On Wed 18-01-17 15:54:30, Mel Gorman wrote:
> On Wed, Jan 18, 2017 at 04:15:31PM +0100, Michal Hocko wrote:
> > On Wed 18-01-17 14:46:55, Mel Gorman wrote:
> > > On Wed, Jan 18, 2017 at 02:44:52PM +0100, Michal Hocko wrote:
> > > > From: Michal Hocko <mhocko@suse.com>
> > > > 
> > > > 599d0c954f91 ("mm, vmscan: move LRU lists to node") has moved
> > > > NR_ISOLATED* counters from zones to nodes. This is not the best fit
> > > > especially for systems with high/lowmem because a heavy memory pressure
> > > > on the highmem zone might block lowmem requests from making progress. Or
> > > > we might allow to reclaim lowmem zone even though there are too many
> > > > pages already isolated from the eligible zones just because highmem
> > > > pages will easily bias too_many_isolated to say no.
> > > > 
> > > > Fix these potential issues by moving isolated stats back to zones and
> > > > teach too_many_isolated to consider only eligible zones. Per zone
> > > > isolation counters are a bit tricky with the node reclaim because
> > > > we have to track each page separatelly.
> > > > 
> > > 
> > > I'm quite unhappy with this. Each move back increases the cache footprint
> > > because of the counters
> > 
> > Why would per zone counters cause an increased cache footprint?
> > 
> 
> Because there are multiple counters, each of which need to be updated.
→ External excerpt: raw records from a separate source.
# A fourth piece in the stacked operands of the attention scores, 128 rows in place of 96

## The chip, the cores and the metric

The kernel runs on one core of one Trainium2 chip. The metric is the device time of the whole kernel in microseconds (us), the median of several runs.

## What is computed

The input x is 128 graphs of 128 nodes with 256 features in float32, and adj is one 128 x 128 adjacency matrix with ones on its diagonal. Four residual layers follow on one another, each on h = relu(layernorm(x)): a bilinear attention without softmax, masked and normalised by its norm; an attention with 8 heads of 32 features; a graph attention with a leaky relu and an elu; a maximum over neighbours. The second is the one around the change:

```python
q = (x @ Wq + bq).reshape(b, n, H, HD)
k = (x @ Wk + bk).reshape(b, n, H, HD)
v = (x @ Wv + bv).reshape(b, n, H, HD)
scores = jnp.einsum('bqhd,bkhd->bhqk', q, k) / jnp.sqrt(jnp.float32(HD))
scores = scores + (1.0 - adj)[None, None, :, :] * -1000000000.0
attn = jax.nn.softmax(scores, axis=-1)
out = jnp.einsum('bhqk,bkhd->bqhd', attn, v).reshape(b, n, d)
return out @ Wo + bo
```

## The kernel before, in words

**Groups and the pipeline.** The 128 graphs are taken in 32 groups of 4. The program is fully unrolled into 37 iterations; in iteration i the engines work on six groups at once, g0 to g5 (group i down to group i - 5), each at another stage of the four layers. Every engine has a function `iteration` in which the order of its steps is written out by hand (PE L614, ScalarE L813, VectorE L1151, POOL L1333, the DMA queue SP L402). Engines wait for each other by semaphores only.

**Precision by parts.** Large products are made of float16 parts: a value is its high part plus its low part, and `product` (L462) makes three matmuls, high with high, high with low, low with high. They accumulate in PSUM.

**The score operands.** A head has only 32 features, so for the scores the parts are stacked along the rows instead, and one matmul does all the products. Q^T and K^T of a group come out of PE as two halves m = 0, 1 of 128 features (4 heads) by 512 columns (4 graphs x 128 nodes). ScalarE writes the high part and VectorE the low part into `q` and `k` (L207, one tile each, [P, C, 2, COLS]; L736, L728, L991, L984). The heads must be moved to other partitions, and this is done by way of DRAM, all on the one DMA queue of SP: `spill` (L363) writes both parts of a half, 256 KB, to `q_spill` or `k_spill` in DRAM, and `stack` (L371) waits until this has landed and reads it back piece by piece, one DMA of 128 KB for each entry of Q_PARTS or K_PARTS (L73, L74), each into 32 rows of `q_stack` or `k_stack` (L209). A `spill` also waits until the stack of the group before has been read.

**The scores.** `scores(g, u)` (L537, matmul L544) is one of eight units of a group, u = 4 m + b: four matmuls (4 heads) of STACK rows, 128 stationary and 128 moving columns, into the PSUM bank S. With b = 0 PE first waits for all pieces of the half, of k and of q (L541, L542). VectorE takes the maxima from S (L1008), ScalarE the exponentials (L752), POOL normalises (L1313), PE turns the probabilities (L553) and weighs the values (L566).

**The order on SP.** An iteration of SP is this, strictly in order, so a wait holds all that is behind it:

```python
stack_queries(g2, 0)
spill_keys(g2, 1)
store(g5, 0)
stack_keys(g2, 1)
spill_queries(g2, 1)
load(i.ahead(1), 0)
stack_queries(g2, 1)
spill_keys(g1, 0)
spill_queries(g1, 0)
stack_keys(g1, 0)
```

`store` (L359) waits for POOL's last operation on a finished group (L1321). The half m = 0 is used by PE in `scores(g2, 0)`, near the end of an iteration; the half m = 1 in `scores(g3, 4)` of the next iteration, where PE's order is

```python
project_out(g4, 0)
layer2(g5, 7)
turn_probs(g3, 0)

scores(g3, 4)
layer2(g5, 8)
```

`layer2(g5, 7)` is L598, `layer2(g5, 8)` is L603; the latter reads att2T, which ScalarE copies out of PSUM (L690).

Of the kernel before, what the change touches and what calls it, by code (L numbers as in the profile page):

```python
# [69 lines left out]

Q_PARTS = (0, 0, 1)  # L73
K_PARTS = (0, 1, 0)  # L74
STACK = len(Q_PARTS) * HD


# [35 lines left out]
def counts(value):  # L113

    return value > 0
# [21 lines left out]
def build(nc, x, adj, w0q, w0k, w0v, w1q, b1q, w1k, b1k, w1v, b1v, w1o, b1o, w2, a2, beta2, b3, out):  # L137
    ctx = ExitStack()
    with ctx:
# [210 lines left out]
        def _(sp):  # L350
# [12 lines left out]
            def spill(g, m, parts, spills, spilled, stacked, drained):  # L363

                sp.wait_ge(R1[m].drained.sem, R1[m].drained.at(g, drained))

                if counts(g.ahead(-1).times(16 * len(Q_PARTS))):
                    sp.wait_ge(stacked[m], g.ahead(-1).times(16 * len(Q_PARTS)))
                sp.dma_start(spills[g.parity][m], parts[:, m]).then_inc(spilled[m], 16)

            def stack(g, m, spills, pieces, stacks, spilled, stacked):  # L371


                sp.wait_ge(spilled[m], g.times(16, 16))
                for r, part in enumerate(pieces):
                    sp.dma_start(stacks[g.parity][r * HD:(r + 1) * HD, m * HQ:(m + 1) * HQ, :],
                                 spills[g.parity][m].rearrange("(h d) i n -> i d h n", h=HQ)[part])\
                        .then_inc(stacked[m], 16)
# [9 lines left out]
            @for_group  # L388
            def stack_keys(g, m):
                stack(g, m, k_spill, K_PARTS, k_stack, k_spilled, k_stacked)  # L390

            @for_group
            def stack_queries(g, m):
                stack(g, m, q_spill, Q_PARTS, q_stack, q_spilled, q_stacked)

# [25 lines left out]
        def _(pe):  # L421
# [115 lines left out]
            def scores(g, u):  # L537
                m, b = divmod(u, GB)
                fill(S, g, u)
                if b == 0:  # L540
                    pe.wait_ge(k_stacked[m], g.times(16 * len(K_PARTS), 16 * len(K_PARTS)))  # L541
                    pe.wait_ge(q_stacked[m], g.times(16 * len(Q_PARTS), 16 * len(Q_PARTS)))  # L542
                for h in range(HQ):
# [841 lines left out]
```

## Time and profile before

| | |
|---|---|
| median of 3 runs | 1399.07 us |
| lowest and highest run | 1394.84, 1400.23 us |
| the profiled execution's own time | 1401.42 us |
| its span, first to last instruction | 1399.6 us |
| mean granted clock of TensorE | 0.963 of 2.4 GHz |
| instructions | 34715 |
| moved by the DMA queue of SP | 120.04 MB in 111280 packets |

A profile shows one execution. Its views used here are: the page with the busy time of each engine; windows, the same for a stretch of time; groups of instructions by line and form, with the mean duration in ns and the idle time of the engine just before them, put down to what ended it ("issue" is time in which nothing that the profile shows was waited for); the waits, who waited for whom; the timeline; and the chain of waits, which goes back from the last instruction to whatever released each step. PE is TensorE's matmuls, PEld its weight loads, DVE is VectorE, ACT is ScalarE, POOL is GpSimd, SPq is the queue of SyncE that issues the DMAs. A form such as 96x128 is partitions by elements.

How does this differ from per node counter though. We would need to do
the accounting anyway. Moreover none of the accounting is done in a hot
path.

> > > but it's not clear at all this patch actually helps anything.
> > 
> > Yes, I cannot prove any real issue so far. The main motivation was the
> > patch 2 which needs per-zone accounting to use it in the retry logic
> > (should_reclaim_retry). I've spotted too_many_isoalated issues on the
> > way.
> > 
> 
> You don't appear to directly use that information in patch 2.

It is used via zone_reclaimable_pages in should_reclaim_retry

> The primary
> breakout is returning after stalling at least once. You could also avoid
> an infinite loop by using a waitqueue that sleeps on too many isolated.

That would be tricky on its own. Just consider the report form Tetsuo.
Basically all the direct reclamers are looping on too_many_isolated
while the kswapd is not making any progres because it is blocked on FS
locks which are held by flushers which are making dead slow progress.
Some of those direct reclaimers could have gone oom instead and release
some memory if we decide so, which we cannot because we are deep down in
the reclaim path. Waiting for on the reclaimer to increase the ISOLATED
counter wouldn't help in this situation.

> That would both avoid the clunky congestion_wait() and guarantee forward
> progress. If the primary motivation is to avoid an infinite loop with
> too_many_isolated then there are ways of handling that without reintroducing
> zone-based counters.
> 
> > > Heavy memory pressure on highmem should be spread across the whole node as
> > > we no longer are applying the fair zone allocation policy. The processes
> > > with highmem requirements will be reclaiming from all zones and when it
> > > finishes, it's possible that a lowmem-specific request will be clear to make
> > > progress. It's all the same LRU so if there are too many pages isolated,
> > > it makes sense to wait regardless of the allocation request.
> > 
> > This is true but I am not sure how it is realated to the patch.
> 
> Because heavy pressure that is enough to trigger too many isolated pages
> is unlikely to be specifically targetting a lower zone.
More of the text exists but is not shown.